I think the truth of the matter is is that most of us do not play the way WotC thought we would, which is why there are a lot of design choices that don't make sense.
Bard and Monk capstones makes a lot more sense when you're rolling initiative 8 times per day. The Warlock capstone especially makes a lot more sense when it's basically a third short rest for your 8-fight day.
I think Gritty Realism is probably how most people should be playing, since they don't run that many fights, and they want a more narrative-driven experience. 50 magic items doesn't seem so bad when it takes them a whole week to shrug off maximum hit point reductions and poisons/diseases. Plus, it would let all those badass magic items that are basically just extra spells lots for fullcasters make a lot more sense too. 1-3 fights, short rest. 1-3 fights, short rest. 1-3 fights, long rest. Seems like it would balance things a lot more.

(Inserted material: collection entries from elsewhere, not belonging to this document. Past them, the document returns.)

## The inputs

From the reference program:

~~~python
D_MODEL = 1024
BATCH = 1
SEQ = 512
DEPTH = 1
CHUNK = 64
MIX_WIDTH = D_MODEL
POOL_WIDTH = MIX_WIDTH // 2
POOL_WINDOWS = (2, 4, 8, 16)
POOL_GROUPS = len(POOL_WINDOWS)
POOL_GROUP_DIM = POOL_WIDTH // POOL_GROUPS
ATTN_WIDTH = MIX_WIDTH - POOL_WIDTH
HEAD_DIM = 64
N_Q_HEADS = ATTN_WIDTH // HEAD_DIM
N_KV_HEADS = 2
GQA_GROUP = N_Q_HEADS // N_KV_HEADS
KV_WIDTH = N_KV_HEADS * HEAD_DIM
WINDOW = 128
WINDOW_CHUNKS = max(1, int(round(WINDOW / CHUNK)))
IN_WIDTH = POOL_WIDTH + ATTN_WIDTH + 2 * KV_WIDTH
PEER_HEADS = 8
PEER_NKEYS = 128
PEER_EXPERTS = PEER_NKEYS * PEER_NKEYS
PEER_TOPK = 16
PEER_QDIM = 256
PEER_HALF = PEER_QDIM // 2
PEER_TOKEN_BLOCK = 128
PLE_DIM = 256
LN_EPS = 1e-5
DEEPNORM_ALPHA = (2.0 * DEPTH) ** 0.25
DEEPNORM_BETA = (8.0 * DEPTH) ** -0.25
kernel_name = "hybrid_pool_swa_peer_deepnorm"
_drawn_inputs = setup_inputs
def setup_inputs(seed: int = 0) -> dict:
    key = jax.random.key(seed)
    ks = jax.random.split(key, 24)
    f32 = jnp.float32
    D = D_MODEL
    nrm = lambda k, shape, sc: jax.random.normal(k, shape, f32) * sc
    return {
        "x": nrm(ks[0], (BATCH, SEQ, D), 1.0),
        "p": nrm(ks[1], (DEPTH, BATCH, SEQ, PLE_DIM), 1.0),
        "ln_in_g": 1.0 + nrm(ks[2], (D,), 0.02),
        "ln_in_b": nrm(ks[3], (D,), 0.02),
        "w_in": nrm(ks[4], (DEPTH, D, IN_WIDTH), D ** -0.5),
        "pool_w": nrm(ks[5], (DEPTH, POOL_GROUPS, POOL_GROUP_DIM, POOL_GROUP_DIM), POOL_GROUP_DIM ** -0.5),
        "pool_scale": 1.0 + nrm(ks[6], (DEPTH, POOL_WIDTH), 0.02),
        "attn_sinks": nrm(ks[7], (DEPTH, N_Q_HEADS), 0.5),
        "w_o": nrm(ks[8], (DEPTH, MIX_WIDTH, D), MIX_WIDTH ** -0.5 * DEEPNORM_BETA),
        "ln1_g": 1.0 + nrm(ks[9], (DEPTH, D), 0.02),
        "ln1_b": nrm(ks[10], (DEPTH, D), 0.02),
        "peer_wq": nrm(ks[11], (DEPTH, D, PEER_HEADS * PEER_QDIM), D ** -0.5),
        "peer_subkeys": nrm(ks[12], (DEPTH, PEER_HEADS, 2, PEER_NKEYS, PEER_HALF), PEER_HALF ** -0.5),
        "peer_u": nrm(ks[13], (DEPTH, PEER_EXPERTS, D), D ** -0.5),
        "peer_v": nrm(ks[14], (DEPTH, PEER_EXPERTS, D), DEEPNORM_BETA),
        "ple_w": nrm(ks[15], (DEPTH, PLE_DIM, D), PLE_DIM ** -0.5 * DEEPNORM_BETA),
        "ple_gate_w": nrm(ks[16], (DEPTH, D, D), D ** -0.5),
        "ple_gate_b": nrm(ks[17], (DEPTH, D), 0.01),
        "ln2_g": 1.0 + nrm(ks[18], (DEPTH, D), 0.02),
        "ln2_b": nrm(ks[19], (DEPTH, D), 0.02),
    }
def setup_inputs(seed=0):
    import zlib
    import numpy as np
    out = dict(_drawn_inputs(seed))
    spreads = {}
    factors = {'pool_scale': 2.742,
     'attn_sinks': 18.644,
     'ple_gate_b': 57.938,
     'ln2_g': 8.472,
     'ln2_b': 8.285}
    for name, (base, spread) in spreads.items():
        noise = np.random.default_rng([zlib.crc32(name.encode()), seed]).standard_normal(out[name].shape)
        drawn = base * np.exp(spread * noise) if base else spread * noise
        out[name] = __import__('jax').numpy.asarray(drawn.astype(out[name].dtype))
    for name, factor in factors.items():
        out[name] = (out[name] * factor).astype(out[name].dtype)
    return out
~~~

People often try to defend the design by broadening the scope of "encounter" from resource consuming combat encounters to add literally any sort of social or exploration encounter even though those rarely include notable resource attrition (if any) & it causes a lot of confusion because social & exploration encounters are not included in what is written on DMG84.
Great break down. I've never really looked too hard at this as we just play and roll with it. Analyzing it further with experience from years of play (within the life of 5e anyways) it makes sense. Some things I felt were "kinda odd" makes better sense with a deeper look. It definitely won't stop me from upgrading but it is something I do hope gets addressed.